RECORDS SUPPLIED:

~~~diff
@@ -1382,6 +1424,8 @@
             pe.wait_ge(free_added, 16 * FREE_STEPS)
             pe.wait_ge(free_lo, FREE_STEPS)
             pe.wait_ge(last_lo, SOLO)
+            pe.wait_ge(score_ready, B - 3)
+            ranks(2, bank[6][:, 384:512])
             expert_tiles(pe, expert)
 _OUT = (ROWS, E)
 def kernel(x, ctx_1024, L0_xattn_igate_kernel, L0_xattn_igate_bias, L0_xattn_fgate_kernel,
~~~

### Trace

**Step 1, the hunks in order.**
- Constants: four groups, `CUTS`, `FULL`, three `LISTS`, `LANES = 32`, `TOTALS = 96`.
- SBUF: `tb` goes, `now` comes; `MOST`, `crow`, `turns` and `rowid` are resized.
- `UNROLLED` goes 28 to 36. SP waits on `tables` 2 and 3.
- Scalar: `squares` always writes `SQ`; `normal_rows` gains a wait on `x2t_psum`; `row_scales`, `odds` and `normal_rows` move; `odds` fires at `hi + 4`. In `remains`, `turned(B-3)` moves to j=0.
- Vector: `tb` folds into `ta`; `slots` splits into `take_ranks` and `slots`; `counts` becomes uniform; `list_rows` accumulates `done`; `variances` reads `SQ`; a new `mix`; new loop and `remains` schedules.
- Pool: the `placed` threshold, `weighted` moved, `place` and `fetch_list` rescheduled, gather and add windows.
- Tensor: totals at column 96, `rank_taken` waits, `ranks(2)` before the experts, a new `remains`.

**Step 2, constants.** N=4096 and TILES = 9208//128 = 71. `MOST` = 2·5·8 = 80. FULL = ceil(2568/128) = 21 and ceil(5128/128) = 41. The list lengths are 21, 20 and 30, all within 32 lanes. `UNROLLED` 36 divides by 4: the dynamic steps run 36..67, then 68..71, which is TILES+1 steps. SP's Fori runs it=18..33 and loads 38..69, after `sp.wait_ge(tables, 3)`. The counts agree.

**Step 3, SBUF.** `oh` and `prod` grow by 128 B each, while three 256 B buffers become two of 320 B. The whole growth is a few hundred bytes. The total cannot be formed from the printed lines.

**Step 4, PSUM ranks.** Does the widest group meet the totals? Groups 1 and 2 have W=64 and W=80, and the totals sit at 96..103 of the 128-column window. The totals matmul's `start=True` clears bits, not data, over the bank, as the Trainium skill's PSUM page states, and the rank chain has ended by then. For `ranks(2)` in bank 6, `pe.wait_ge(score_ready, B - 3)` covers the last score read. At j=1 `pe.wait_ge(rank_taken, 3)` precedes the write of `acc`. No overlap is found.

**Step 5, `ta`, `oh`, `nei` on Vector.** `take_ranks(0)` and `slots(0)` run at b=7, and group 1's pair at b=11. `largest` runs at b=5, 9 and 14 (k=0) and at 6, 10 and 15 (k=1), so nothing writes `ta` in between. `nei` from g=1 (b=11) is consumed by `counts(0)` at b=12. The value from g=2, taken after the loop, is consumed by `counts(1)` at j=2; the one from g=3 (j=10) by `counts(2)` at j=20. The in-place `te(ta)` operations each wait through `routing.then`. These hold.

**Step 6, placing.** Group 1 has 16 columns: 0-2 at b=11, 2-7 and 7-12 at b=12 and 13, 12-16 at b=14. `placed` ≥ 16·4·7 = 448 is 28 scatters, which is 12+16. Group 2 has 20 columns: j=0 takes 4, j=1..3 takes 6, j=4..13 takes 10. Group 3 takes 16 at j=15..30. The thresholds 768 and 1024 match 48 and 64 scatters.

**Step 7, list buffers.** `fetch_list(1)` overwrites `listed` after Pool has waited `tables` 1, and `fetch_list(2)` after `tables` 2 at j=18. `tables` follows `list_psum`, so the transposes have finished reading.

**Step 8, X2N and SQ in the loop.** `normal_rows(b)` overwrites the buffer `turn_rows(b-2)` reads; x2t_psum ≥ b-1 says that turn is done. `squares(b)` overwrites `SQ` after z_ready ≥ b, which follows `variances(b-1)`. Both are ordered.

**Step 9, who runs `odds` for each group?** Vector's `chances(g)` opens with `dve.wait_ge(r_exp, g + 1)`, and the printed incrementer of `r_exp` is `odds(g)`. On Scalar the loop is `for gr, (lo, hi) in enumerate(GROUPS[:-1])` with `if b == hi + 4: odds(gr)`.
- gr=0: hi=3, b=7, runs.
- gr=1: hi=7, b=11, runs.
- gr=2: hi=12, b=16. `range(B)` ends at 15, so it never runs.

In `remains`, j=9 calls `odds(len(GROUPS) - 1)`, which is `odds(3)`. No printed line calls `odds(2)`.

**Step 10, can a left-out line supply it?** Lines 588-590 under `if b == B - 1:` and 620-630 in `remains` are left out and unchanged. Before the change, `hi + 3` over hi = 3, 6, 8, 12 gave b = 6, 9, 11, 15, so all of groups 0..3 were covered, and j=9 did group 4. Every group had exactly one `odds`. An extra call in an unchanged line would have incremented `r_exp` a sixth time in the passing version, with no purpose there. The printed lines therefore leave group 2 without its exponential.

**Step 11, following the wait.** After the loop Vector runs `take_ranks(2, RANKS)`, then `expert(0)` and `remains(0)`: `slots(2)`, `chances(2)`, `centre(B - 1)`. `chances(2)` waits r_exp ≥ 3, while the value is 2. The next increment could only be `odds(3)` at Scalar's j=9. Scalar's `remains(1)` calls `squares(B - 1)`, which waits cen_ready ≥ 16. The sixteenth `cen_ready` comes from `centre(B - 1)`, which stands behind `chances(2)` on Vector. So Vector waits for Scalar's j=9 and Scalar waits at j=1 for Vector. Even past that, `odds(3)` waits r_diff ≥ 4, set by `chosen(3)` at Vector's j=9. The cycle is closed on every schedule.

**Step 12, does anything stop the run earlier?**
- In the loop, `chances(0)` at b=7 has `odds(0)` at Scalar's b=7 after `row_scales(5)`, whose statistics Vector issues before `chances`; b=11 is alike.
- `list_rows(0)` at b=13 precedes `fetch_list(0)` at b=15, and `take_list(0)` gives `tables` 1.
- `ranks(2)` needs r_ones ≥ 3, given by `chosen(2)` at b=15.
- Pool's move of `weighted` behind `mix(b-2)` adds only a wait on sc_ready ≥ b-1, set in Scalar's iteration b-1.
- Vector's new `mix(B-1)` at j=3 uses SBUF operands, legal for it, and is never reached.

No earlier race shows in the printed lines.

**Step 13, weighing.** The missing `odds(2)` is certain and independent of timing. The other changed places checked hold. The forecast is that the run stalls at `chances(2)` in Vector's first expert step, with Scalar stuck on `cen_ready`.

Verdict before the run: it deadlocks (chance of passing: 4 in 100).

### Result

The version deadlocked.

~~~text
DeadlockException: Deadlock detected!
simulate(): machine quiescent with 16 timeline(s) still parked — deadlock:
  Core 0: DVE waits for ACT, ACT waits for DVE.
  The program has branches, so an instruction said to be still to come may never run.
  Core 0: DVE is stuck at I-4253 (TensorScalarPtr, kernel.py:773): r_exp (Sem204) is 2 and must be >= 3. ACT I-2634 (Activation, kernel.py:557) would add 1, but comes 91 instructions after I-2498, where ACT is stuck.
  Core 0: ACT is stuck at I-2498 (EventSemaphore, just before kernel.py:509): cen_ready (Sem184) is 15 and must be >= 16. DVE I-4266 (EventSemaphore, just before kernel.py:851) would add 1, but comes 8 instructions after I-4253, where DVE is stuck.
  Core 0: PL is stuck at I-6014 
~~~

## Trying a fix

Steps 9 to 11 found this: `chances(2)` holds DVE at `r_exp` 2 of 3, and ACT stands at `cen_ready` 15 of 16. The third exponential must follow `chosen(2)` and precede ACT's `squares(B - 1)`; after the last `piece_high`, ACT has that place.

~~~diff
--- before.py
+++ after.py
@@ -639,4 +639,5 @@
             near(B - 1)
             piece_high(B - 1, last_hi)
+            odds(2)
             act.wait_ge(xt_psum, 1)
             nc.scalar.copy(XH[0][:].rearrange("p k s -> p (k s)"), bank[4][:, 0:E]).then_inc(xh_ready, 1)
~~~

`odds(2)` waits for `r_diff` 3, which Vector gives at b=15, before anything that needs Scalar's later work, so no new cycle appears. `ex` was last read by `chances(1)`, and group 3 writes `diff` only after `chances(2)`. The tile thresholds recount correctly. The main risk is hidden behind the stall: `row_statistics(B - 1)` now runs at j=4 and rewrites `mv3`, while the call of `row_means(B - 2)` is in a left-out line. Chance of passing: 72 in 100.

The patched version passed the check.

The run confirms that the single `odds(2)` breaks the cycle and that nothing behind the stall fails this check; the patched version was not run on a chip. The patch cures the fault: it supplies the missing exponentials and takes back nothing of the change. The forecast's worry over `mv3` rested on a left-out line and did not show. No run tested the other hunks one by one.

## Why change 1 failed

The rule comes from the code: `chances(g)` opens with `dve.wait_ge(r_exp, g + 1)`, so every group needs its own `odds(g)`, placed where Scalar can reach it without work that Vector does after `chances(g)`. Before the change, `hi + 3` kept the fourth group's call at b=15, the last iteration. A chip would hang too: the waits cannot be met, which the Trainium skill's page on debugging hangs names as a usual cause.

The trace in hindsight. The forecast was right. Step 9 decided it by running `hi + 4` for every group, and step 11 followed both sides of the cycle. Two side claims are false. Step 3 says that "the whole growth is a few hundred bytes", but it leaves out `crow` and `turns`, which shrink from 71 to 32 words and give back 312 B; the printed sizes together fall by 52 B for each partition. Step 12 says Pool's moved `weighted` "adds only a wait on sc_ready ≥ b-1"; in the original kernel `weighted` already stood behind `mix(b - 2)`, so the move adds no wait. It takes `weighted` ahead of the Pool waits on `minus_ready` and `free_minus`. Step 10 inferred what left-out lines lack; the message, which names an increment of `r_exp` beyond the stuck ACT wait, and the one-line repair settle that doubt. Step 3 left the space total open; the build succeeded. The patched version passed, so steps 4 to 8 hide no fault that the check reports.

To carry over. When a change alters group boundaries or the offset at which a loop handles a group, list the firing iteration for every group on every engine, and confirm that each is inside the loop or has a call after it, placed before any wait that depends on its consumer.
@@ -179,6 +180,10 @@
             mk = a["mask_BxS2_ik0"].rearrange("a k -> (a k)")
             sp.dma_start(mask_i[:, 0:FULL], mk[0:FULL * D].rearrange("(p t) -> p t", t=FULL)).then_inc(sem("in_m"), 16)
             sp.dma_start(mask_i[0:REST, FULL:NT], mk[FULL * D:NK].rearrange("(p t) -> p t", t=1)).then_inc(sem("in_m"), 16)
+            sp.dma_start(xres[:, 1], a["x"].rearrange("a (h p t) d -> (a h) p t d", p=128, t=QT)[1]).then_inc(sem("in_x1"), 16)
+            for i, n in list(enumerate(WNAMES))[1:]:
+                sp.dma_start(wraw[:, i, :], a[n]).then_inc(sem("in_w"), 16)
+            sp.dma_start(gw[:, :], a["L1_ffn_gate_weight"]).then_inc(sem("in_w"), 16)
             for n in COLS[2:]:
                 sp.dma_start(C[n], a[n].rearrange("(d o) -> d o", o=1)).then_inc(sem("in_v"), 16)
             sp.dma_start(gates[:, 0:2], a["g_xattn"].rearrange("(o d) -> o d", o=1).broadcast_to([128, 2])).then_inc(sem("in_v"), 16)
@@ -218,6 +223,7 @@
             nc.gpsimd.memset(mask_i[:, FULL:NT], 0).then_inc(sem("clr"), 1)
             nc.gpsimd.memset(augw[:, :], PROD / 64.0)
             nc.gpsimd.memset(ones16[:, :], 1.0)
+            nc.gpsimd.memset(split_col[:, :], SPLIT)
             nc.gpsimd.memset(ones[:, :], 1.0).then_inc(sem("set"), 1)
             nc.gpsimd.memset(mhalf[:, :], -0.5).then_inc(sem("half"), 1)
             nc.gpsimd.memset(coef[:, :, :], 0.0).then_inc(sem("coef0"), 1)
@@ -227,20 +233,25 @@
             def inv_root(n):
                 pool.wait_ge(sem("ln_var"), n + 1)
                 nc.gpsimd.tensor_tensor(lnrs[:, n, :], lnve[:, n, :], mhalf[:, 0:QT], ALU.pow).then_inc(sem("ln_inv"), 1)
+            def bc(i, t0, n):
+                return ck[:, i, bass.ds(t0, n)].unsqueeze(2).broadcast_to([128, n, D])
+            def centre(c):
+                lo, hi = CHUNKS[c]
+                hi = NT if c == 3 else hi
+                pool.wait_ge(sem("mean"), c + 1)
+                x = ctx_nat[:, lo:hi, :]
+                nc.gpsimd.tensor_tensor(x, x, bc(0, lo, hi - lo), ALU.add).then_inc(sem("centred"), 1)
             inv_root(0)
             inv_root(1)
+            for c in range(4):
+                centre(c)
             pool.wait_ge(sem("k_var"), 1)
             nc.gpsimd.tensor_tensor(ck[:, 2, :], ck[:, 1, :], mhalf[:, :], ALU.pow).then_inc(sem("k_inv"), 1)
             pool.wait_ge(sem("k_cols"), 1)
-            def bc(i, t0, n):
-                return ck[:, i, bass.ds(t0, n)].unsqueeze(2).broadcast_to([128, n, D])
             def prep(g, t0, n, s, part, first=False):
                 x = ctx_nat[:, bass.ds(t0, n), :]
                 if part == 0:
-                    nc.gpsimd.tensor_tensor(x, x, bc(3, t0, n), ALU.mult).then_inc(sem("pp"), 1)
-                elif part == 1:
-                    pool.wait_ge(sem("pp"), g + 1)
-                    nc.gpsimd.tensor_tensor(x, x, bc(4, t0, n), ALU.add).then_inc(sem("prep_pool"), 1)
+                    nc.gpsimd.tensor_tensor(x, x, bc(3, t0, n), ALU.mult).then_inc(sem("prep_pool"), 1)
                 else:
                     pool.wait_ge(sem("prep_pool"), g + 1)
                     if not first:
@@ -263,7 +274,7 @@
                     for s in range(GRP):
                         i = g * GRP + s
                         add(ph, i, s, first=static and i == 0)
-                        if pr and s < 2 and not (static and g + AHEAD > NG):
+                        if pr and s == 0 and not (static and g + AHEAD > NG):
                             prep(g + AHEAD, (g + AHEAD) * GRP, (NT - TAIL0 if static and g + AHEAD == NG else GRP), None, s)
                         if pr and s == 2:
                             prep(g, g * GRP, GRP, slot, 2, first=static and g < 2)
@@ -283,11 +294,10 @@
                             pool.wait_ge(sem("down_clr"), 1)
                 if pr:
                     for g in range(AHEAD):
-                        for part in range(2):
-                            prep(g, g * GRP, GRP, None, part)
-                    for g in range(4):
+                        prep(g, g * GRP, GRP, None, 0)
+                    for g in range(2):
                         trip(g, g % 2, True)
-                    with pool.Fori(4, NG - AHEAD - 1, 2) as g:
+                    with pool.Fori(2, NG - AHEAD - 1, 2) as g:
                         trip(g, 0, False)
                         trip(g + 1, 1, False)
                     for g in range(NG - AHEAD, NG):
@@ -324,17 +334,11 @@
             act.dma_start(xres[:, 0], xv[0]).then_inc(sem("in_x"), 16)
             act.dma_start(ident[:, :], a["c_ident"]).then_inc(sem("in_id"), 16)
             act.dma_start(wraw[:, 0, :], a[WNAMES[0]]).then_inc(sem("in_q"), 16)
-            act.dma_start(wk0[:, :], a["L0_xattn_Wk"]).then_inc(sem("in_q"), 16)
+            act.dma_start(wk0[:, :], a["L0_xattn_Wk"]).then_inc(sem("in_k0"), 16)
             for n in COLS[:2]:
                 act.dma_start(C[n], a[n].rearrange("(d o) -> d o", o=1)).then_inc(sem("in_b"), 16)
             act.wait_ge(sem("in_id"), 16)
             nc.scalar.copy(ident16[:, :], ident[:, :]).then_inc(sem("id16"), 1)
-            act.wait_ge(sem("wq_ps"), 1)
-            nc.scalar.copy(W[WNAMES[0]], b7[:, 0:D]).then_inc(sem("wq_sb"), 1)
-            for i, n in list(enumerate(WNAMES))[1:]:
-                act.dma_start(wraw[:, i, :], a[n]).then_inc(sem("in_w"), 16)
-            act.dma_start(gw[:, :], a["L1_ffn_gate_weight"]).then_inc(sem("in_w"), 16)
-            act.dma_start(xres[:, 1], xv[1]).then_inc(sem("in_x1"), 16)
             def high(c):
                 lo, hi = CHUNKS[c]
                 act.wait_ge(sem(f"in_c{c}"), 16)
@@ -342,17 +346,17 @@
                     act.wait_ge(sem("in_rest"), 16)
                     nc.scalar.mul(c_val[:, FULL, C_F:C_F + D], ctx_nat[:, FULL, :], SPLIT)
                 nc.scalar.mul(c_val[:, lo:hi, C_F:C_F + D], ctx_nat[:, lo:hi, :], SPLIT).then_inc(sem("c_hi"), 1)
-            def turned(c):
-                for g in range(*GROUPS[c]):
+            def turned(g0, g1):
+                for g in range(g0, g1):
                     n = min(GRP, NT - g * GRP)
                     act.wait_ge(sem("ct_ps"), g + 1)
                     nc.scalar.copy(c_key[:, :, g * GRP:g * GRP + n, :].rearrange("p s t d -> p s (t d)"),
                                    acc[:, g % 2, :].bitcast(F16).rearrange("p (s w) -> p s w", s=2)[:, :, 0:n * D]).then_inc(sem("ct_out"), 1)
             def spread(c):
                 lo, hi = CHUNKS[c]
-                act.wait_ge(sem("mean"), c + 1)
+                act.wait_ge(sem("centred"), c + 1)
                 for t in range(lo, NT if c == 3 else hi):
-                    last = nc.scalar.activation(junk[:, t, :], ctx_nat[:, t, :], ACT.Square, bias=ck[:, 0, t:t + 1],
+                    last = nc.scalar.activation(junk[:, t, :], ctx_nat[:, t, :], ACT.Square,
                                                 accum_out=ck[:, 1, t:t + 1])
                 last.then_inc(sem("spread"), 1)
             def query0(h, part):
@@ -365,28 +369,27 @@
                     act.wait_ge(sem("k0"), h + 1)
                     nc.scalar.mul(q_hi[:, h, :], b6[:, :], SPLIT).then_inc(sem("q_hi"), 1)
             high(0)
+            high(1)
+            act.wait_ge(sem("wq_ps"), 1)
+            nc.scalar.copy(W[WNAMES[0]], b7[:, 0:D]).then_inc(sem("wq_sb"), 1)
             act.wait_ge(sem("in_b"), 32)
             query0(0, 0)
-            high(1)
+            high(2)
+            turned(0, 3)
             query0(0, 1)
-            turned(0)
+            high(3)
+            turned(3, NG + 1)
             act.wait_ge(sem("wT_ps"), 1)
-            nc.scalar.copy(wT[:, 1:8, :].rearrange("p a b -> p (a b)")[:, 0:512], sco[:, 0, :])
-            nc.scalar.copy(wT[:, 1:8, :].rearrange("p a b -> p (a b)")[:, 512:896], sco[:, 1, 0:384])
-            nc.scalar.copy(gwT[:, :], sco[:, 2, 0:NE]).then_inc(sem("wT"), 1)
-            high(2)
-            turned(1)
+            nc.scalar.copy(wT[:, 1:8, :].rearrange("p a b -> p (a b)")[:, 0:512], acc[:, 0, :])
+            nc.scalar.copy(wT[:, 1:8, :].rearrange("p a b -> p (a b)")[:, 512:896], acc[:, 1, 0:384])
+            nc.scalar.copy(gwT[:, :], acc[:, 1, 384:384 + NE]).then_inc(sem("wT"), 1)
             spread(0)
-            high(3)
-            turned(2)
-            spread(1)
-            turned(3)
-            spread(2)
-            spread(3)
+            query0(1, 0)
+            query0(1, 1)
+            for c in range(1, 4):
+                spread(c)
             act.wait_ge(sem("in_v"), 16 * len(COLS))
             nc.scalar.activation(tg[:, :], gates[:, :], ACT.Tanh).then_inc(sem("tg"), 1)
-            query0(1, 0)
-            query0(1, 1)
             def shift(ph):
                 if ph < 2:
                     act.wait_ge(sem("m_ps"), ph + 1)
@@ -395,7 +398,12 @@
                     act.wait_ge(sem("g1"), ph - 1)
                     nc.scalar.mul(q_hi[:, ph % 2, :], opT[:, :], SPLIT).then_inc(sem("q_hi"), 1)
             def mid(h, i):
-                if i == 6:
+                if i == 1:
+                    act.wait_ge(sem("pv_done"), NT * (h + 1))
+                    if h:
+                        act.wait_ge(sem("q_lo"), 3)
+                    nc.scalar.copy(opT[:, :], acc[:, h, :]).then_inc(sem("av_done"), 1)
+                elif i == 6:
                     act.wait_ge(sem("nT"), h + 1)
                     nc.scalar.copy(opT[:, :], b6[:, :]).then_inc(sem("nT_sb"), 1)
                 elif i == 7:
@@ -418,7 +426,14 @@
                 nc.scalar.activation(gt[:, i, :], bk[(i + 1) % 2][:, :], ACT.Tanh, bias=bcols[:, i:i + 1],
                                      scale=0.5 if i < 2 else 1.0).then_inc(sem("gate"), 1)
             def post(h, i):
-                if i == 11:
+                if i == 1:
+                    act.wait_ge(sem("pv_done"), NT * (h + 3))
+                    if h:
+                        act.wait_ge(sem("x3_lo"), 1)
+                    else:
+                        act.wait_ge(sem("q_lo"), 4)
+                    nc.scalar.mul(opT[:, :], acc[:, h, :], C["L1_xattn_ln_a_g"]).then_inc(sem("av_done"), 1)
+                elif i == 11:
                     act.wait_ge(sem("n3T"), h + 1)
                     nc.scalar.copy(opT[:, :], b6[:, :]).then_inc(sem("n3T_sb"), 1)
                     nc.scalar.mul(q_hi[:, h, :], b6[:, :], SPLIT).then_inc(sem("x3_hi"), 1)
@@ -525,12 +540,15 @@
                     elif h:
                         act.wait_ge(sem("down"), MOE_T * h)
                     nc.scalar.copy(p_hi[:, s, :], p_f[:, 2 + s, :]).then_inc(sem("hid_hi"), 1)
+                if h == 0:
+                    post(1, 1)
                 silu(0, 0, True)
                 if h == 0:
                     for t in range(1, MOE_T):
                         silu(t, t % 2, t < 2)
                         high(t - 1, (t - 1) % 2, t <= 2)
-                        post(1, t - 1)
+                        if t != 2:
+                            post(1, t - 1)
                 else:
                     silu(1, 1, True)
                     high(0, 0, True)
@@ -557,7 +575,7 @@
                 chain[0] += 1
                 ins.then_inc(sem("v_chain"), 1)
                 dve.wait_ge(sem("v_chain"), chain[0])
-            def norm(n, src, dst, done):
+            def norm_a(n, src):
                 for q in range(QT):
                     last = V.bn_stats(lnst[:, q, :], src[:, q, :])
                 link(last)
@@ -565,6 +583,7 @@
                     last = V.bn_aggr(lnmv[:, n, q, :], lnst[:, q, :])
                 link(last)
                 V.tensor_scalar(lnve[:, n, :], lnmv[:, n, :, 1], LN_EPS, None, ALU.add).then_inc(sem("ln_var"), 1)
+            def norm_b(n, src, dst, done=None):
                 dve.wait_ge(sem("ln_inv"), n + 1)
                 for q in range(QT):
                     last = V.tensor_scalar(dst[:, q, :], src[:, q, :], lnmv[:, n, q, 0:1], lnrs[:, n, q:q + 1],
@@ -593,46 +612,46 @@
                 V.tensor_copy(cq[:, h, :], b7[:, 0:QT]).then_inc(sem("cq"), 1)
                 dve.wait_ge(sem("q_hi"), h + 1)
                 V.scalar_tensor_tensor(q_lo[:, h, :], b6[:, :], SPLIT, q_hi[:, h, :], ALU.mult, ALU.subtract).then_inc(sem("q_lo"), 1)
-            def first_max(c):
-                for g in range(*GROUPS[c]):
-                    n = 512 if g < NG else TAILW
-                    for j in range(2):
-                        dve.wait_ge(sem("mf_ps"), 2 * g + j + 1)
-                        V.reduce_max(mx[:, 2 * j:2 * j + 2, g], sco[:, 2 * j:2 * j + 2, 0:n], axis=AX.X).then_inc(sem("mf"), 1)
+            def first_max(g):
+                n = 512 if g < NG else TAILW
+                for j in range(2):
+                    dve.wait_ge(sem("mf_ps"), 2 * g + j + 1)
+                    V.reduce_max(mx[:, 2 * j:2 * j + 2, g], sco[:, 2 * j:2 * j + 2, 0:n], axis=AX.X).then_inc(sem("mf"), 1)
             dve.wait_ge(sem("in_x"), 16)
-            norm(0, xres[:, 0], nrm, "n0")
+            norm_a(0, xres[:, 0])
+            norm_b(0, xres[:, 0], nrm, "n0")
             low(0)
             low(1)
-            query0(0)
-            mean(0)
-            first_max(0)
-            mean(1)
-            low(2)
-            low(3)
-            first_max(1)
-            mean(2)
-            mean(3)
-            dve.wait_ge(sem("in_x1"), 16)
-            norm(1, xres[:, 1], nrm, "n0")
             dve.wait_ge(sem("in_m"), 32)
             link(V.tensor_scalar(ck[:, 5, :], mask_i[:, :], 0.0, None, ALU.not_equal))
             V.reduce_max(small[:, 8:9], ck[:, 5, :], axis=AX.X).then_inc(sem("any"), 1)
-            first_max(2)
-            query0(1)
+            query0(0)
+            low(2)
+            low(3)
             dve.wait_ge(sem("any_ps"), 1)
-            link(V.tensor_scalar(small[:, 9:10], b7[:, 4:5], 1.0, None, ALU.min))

WHAT THE TASK REQUIRES: Go line by line through the data, copying each one that contains the word "precedes".

RESPONSE:
**Step 4, PSUM ranks.** Does the widest group meet the totals? Groups 1 and 2 have W=64 and W=80, and the totals sit at 96..103 of the 128-column window. The totals matmul's `start=True` clears bits, not data, over the bank, as the Trainium skill's PSUM page states, and the rank chain has ended by then. For `ranks(2)` in bank 6, `pe.wait_ge(score_ready, B - 3)` covers the last score read. At j=1 `pe.wait_ge(rank_taken, 3)` precedes the write of `acc`. No overlap is found.
- `list_rows(0)` at b=13 precedes `fetch_list(0)` at b=15, and `take_list(0)` gives `tables` 1.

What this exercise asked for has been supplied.